Б е р ч а н у. И все же только птицы свободны, они живут в небесах, там поют, там любят друг друга и там умирают.
М а р и я. Там их родина.
Б е р ч а н у. А наша здесь, на земле.
М а р и я. Наша — в нас самих, родину мы несем в себе, куда бы ни шли, где бы ни любили. Она — наше зеркало, отражение наших мыслей. Она — это мы, люди с дедовскими именами, это вечная наша любовь…
Б е р ч а н у. Только смерть вечна.
М а р и я. Директор, ты живешь как во сне, разве ты не слышишь, как умирают на чужой земле никем не оплаканные мужчины, одинокие, далеко от родного порога. Мира нет на земле, директор, как ты можешь спать?
Б е р ч а н у. Я ничего не могу поделать.
М а р и я. Мне было бы стыдно жить в вялом безразличии и при этом говорить, будто я ничего не могу поделать… неужели тебе не страшно за эту страну, живую и оскверненную?
Б е р ч а н у. Я боюсь страны вечного мрака и пули.
М а р и я. Молодые прекрасны, даже когда погибают в бою.
Б е р ч а н у. Я уже не молод.
М а р и я. Стар только слабый, тот, кто стал рабом в своей стране.
Б е р ч а н у. Если все взбунтуются — мир погибнет.
М а р и я. Что погибнет? Эта усадьба, эта тюрьма с цветами в саду? Где надо исповедоваться отцу Изидору, чтобы выжить, надо слушаться приказаний его величества короля, бояться гнева Мирона Давида? Тюрьма эта держится страхом, директор. Но кого ты можешь винить и о чем сожалеть, если отец Изидор никого еще не обратил в свою веру, ты и сам не веруешь. Не о чем сожалеть, если падет правительство, если кончатся террор и жестокость Мирона Давида и доносы Малыша, нечего страдать, если сбежит король, потому что все могут сбежать, но страна останется. Останутся мужчины, которые умеют играть на зеленом листке, и девушки, которые гадают в новогоднюю ночь на остывшей золе и в зеркале ищут своего суженого, останутся заботы после смерти старшего в семье, останется добрый дух, домовой, останутся наши обычаи и могилы наших отцов и детей… Не бойся, директор, в этой стране снегопадов ни огонь, ни враг не уничтожат землю, на которой мы живем и из которой вылеплены. Никто не заставит нас учить чужие законы, не превратит нас в холопов, разве что тогда, когда зарастут бузиной развалины наших домов и нас уже не будет на свете…
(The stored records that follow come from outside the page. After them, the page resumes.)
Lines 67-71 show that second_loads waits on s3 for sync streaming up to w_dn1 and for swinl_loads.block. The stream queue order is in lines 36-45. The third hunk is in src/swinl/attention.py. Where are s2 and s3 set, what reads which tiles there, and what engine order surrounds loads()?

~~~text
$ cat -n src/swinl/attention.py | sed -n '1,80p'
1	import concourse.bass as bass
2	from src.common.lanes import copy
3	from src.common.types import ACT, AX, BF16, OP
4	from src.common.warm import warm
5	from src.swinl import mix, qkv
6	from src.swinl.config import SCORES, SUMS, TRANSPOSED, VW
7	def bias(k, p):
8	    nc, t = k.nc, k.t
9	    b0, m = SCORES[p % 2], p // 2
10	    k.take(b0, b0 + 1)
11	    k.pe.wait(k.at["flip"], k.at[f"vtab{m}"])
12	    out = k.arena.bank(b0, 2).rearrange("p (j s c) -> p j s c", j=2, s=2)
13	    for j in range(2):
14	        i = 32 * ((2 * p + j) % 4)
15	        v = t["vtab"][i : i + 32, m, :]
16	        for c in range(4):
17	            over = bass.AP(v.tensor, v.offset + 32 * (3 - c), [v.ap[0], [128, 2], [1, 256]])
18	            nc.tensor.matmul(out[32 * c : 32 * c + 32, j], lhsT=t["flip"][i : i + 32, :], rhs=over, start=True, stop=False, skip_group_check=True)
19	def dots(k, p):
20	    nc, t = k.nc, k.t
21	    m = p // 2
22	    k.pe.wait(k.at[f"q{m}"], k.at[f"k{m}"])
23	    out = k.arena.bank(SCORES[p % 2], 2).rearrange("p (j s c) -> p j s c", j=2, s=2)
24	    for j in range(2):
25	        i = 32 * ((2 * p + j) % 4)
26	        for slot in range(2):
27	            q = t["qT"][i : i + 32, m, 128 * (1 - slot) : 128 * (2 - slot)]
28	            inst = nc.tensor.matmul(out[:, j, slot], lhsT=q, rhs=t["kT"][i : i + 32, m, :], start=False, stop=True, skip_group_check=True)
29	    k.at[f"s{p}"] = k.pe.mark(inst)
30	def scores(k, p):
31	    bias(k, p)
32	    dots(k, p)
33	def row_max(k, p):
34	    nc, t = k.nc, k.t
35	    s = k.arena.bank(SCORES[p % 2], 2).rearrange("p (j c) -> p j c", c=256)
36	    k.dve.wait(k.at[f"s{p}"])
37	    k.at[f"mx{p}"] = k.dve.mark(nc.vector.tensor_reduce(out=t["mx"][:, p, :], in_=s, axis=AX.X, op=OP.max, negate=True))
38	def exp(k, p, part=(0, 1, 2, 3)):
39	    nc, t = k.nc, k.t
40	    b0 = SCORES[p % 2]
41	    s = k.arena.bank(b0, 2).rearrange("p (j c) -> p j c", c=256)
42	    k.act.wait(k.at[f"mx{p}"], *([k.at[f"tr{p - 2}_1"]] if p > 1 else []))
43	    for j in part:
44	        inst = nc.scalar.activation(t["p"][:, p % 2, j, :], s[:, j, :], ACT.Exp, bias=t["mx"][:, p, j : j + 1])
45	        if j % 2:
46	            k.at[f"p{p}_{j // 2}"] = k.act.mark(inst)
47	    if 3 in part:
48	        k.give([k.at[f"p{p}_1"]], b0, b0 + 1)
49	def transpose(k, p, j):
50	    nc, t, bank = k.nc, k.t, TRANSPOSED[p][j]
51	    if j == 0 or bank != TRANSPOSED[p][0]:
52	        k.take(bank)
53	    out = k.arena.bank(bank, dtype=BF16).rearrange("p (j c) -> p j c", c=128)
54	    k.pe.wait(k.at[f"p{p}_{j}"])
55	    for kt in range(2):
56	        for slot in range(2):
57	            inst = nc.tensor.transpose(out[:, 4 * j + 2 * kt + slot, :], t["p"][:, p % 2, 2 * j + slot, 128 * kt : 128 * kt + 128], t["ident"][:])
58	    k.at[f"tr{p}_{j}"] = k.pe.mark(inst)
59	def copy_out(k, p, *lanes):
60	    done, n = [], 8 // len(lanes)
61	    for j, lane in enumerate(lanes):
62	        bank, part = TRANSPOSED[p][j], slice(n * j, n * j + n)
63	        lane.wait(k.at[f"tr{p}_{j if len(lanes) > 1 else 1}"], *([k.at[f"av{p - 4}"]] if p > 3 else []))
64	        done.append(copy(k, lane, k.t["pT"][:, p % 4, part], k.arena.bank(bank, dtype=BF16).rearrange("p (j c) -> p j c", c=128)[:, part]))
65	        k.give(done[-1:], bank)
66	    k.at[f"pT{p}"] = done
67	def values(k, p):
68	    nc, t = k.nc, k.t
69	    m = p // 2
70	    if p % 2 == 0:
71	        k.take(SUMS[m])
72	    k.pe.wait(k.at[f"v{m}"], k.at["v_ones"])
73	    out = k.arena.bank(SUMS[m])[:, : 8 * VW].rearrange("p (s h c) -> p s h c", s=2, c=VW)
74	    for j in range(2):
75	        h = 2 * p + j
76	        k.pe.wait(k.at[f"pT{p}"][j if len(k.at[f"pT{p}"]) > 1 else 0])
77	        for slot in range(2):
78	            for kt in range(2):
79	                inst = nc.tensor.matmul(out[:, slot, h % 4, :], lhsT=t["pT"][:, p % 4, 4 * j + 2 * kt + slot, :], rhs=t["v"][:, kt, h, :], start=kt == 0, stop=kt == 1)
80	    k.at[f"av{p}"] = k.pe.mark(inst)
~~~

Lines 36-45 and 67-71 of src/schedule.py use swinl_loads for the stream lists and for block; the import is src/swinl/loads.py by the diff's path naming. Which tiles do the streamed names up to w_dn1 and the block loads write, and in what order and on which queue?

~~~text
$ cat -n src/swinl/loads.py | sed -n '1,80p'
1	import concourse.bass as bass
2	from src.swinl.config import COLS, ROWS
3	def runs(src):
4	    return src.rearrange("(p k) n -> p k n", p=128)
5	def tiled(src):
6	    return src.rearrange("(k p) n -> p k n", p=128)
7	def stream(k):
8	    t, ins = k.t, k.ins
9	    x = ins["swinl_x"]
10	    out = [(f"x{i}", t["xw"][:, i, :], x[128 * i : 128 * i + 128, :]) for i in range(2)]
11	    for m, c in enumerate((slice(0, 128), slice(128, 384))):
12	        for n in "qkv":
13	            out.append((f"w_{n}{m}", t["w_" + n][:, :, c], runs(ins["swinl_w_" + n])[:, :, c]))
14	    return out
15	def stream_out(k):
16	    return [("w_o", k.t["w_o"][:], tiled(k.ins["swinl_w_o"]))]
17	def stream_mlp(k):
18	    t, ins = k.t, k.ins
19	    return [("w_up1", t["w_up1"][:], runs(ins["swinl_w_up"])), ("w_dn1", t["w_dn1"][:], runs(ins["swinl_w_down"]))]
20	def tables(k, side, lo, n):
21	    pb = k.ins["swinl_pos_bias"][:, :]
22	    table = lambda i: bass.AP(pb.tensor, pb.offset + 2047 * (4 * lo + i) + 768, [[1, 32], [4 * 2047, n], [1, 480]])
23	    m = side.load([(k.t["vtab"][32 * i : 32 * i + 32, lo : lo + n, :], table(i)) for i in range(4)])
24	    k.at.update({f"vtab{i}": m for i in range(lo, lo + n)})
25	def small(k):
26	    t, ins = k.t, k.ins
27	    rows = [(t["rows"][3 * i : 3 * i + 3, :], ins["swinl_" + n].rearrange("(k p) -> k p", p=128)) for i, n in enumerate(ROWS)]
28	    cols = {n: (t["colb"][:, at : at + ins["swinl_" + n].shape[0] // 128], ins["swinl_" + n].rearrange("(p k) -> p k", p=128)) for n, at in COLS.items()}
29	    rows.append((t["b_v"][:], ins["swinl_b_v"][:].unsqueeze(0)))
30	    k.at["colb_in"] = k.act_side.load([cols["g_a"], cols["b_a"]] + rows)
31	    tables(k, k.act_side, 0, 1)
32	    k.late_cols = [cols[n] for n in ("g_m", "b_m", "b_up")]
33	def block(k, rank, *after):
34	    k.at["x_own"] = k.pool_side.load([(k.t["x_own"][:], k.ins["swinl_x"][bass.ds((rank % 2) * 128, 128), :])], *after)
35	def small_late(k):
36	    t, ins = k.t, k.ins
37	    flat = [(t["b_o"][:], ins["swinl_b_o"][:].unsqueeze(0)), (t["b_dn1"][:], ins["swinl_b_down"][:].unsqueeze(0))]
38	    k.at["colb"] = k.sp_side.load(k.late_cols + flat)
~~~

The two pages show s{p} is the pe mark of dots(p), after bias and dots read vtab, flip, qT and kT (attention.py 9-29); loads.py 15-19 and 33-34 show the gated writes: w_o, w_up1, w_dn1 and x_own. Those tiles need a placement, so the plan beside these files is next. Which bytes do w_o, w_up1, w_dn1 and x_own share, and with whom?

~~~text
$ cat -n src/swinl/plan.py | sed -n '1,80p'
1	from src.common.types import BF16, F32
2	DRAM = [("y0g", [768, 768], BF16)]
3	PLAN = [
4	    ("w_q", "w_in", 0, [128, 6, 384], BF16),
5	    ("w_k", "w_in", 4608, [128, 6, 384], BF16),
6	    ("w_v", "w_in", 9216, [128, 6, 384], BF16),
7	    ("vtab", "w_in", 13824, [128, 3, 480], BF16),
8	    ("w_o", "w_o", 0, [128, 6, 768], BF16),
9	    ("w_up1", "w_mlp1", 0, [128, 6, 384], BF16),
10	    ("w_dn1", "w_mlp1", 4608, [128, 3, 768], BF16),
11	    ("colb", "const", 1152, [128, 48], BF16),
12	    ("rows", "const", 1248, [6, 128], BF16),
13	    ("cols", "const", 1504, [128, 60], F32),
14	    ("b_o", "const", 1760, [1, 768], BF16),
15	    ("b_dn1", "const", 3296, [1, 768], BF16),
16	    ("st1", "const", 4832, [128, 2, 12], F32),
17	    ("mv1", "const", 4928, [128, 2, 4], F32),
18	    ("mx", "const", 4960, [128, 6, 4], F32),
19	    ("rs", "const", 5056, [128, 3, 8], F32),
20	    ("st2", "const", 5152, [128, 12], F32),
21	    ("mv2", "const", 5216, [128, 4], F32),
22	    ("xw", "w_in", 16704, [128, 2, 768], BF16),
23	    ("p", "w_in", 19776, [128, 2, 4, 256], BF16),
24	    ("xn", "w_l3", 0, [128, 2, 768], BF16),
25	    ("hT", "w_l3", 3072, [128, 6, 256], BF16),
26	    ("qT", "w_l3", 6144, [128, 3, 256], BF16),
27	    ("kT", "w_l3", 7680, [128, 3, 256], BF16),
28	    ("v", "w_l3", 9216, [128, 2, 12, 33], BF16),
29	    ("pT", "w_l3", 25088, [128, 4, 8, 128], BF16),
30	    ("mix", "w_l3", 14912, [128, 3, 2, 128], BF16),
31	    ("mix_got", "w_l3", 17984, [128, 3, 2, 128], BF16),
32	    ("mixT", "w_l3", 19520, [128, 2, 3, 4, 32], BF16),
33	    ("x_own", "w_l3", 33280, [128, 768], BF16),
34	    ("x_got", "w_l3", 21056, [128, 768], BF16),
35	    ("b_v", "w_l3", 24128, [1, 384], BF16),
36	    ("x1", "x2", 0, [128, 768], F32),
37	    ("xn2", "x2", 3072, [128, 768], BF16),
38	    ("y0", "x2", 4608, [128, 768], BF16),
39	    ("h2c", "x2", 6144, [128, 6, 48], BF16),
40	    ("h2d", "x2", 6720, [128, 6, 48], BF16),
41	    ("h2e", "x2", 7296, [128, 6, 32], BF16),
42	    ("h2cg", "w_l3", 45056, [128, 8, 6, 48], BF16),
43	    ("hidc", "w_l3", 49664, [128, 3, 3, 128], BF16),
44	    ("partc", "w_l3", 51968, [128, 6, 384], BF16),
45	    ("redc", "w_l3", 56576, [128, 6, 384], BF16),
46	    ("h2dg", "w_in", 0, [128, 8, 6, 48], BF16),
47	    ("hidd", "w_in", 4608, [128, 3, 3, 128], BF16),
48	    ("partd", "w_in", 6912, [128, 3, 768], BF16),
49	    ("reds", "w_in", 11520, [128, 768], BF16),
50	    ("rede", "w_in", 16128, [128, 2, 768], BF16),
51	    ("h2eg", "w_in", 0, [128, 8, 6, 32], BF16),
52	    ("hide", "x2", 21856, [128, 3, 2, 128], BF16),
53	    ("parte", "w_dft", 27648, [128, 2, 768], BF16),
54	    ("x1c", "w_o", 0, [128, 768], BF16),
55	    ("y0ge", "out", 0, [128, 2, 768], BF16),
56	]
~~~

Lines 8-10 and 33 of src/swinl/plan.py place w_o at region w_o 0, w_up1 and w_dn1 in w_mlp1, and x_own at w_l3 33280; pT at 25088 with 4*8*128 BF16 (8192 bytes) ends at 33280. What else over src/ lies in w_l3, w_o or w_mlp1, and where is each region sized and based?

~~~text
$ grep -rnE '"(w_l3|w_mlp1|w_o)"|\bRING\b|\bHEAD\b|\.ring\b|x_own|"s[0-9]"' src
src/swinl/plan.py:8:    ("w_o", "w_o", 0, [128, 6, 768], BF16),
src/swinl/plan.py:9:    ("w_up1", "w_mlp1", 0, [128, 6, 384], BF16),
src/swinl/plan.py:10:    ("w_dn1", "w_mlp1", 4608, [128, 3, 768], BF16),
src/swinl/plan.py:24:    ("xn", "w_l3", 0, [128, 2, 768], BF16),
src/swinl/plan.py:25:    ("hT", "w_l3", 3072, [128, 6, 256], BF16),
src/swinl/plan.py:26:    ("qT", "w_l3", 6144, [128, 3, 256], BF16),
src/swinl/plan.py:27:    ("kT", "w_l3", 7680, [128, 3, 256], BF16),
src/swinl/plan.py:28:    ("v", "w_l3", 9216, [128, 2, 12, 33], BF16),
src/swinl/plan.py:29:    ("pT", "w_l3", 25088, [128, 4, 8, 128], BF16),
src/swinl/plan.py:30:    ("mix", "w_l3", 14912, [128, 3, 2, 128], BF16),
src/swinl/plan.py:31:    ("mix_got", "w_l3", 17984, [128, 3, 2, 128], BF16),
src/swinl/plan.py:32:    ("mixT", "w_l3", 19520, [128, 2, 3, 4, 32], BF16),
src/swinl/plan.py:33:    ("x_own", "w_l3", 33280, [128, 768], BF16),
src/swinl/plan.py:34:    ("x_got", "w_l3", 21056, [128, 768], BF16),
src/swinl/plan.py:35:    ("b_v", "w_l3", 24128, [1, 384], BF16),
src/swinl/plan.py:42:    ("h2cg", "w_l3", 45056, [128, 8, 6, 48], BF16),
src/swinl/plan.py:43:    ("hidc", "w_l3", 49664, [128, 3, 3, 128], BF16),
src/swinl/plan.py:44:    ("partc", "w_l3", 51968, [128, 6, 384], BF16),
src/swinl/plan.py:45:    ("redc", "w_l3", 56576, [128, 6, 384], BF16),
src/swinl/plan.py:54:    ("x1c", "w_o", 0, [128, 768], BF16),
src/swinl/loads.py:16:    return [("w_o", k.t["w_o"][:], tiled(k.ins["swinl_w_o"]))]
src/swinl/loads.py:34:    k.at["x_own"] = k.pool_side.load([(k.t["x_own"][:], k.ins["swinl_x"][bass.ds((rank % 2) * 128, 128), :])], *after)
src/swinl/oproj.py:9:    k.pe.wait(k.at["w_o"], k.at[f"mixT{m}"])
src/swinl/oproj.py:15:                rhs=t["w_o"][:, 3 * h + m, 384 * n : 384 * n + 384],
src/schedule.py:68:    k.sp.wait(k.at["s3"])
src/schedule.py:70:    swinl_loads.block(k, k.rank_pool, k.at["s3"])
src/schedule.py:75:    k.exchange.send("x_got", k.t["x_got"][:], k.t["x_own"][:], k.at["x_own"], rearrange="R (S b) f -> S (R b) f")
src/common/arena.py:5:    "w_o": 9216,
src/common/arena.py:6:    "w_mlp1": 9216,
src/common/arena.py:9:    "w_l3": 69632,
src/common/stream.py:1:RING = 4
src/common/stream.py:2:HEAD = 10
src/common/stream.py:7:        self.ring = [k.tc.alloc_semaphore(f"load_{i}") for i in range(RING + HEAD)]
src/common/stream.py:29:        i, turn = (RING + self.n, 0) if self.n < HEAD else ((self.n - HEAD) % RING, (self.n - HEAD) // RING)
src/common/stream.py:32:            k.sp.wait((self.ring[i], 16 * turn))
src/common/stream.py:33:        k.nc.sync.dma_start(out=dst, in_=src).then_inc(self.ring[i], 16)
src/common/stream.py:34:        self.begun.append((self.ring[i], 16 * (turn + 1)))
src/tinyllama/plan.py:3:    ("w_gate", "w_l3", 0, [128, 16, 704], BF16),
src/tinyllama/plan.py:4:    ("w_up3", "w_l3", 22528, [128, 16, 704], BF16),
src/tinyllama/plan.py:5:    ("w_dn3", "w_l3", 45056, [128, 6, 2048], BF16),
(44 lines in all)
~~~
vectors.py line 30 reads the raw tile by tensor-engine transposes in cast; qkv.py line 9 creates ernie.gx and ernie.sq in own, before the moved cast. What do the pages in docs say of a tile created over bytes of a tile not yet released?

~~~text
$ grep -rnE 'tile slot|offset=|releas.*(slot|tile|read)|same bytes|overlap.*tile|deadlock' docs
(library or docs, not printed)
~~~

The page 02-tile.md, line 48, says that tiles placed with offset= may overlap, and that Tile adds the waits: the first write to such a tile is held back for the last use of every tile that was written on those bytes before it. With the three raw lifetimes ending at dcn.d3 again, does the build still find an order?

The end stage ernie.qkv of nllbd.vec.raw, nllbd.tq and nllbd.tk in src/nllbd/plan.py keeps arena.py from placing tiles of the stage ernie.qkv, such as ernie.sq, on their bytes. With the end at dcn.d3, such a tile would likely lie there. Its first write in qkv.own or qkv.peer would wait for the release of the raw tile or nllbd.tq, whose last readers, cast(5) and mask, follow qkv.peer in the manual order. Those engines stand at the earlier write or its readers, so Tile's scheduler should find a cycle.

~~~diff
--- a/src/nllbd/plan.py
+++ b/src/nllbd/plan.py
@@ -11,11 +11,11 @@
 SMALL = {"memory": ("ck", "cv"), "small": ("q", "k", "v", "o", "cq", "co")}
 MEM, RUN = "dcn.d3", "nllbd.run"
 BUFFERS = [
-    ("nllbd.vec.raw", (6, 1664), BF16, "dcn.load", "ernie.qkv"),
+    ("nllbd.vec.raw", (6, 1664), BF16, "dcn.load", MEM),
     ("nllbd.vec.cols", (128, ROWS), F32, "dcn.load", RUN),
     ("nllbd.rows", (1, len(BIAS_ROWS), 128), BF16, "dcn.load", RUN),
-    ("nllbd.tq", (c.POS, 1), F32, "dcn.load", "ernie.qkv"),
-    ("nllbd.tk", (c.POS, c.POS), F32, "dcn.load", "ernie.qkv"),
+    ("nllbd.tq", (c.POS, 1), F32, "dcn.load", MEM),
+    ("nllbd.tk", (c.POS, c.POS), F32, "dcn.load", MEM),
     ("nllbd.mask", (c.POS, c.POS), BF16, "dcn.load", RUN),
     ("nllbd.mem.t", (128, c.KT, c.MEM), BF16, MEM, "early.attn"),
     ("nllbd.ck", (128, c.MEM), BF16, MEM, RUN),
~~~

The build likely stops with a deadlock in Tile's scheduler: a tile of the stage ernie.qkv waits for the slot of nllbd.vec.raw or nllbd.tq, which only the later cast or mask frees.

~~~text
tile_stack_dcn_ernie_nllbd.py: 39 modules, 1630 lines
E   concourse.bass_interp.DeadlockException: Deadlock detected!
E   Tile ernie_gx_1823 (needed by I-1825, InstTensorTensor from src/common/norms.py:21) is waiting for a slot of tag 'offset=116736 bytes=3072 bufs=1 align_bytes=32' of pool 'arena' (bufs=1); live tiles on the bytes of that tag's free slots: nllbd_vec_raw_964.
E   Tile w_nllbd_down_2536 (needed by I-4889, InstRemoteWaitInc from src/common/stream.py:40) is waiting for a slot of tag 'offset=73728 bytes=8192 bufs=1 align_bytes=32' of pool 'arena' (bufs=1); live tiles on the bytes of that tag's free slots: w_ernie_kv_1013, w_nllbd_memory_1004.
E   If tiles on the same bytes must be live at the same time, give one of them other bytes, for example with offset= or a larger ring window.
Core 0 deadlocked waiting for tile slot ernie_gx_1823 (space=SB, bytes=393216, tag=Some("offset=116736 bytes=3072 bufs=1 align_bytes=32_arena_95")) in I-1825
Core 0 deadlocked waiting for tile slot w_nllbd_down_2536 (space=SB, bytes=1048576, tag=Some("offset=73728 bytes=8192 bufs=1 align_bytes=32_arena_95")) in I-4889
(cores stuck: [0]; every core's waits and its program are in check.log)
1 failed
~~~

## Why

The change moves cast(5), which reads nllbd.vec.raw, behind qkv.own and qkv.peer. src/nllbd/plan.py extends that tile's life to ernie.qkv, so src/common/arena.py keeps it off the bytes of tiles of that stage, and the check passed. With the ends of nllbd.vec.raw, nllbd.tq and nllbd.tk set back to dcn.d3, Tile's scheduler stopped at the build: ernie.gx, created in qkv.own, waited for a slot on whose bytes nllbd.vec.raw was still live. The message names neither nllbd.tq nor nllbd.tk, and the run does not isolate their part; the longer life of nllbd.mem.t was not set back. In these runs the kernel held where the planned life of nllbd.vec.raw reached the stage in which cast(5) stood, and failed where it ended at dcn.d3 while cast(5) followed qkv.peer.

Б е р ч а н у. Ты скоро отправишься в путь…
М а р и я. Я отправлюсь, страна останется.
Б е р ч а н у. И все же ты уйдешь и после себя ничего не оставишь…
М а р и я. Я бы оставила спелое яблоко, но оно сгниет. Я прошла через этот огромный мир и не узнала любви… Что я оставлю? Песню, которую пела мама:
Родина-кручинушка,
Лист моей рябинушки,
Град, не бей дубинушкой…
Я оставлю сына и сына моего сына, целое племя красивых мужчин…
Подходит С е в а с т и ц а.
Б е р ч а н у. Может быть… Может быть… (Уходит.)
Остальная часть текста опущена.